June 19, 2013 was the third meeting of the BurlingtonJS group, the second of which I attended, and the first at which I was lucky enough to be presenting. I volunteered to speak on web scraping. Web scraping has been around about as long as browsers and the prevalence of the Internet. It is an interesting topic in the world of JS because of such amazing developments as Node.io and Casper.js (on Phantom.js).
I gave the presentation via PowerPoint. Being my first tech talk, I felt it was best to have everything in one nicely packaged document so I could just have one button to press. It ended up really helping with my nerves to not have to worry about switching between different apps/windows/tabs.
The idea for the main project I feature in this talk came about months ago. I never thought I would present on it, but you can view an intro and the final map.
Dumb scraping featuring cURL and Node.io. Basic examples and discussion.

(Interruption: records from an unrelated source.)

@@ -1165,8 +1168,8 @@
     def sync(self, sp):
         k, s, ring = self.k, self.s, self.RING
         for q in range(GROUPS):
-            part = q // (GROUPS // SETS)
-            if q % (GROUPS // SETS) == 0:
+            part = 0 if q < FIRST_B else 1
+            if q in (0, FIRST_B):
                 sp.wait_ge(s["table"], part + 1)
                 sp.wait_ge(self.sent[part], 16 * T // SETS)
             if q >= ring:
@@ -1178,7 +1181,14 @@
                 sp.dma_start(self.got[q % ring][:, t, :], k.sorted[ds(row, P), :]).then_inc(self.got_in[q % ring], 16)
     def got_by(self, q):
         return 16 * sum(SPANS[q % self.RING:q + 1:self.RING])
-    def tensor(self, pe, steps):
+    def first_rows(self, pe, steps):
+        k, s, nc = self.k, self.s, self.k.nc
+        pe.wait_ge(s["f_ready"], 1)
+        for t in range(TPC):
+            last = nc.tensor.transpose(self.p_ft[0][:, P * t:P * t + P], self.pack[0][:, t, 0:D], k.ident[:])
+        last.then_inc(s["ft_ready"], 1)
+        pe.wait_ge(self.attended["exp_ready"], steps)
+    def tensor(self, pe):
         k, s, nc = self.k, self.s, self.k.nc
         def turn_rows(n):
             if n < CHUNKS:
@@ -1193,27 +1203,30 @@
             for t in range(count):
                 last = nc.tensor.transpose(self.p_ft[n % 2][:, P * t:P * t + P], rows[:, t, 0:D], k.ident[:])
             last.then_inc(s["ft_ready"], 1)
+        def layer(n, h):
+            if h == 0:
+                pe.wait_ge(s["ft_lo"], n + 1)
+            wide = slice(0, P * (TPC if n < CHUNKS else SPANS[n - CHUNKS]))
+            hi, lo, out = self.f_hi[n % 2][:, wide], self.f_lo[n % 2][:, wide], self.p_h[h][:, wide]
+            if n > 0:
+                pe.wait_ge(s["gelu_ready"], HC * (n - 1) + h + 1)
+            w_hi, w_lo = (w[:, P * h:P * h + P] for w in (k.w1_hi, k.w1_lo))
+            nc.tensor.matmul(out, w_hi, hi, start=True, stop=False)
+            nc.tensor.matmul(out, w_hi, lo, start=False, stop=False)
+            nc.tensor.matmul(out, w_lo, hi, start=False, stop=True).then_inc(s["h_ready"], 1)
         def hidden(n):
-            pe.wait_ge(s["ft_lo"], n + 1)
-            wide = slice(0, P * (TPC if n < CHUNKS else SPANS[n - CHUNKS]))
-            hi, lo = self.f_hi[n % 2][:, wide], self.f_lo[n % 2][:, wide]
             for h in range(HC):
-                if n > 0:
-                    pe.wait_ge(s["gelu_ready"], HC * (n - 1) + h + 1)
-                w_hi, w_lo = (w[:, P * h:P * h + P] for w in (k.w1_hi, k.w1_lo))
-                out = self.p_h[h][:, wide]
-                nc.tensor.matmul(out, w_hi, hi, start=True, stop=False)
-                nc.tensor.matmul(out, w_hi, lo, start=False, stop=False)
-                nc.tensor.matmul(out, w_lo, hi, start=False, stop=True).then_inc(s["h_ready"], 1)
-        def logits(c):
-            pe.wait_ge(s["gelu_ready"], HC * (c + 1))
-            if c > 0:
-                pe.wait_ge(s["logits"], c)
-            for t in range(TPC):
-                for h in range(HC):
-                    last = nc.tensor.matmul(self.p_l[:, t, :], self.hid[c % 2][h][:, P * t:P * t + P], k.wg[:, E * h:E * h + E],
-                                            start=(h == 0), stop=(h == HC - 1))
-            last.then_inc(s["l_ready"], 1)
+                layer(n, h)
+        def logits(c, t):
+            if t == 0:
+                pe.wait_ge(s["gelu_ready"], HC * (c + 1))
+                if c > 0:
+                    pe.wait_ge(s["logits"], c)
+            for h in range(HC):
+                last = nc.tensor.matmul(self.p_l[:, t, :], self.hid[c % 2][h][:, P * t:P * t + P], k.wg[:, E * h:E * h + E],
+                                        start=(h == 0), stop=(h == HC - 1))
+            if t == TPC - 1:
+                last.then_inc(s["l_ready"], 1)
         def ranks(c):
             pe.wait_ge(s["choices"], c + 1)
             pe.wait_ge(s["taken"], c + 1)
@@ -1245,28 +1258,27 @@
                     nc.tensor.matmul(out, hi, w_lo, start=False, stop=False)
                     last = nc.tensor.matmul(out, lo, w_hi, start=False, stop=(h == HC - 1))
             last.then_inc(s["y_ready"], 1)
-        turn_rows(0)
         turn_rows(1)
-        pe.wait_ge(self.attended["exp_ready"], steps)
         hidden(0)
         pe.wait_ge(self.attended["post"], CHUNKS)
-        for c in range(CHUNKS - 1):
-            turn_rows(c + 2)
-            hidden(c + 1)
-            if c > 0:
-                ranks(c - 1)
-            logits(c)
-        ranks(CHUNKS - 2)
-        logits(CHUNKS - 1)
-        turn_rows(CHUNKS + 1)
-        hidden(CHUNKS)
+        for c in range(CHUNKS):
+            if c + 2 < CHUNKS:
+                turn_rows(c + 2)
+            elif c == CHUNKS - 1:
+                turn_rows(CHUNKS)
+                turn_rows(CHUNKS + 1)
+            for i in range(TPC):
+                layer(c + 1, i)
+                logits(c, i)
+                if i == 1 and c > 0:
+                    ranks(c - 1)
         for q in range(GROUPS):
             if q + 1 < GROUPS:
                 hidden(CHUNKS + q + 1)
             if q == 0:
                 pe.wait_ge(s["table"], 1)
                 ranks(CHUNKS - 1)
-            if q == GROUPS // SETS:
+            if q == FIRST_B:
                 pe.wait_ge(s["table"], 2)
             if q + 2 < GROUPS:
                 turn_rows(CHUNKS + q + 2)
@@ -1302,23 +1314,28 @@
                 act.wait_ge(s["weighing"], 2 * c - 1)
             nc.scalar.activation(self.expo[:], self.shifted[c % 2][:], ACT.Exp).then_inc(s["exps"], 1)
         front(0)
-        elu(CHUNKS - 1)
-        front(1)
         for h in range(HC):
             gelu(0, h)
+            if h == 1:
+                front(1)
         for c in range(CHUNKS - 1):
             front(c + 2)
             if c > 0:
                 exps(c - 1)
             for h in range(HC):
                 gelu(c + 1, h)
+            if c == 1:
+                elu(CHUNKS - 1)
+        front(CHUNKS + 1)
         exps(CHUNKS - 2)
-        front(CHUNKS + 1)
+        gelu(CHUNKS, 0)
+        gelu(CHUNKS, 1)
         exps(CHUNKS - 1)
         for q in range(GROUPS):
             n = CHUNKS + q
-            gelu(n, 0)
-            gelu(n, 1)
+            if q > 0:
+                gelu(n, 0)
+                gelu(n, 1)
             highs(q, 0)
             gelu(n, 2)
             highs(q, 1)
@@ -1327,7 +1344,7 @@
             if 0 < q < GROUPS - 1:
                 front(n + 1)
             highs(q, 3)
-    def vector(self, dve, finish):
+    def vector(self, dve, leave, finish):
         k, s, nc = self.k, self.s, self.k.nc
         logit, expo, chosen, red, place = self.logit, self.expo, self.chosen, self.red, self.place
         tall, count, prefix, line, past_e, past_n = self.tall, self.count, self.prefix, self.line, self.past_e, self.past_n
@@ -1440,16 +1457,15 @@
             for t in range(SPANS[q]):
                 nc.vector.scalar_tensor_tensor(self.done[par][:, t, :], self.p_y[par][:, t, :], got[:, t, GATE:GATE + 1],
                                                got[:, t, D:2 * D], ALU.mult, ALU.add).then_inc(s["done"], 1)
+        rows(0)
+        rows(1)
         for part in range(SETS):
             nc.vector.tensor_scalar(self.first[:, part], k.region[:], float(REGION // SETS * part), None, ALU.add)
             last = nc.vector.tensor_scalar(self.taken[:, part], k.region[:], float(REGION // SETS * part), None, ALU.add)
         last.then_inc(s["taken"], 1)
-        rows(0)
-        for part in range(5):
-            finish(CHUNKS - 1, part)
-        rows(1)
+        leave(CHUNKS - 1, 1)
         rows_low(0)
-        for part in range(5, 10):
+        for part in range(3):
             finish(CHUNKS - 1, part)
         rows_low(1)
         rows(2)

Distributed scraping and NPM with Node.io. Scrape the names of links in the search results for 'burlingtonjs.'
Dealer.com scraping and micro formats. Scrape Dealer.com websites for location information, accounting for two different HTML templates. This is messy and probably not ideal, but it works. Some of the pages have latitude and longitude embedded in the page, some do not.
What's next? Natural Language Processing via Alchemy API shows promise. It allows you to leverage many great tools without the overhead. Their tools help ease the pain in gathering structured data from unstructured hypertext markup.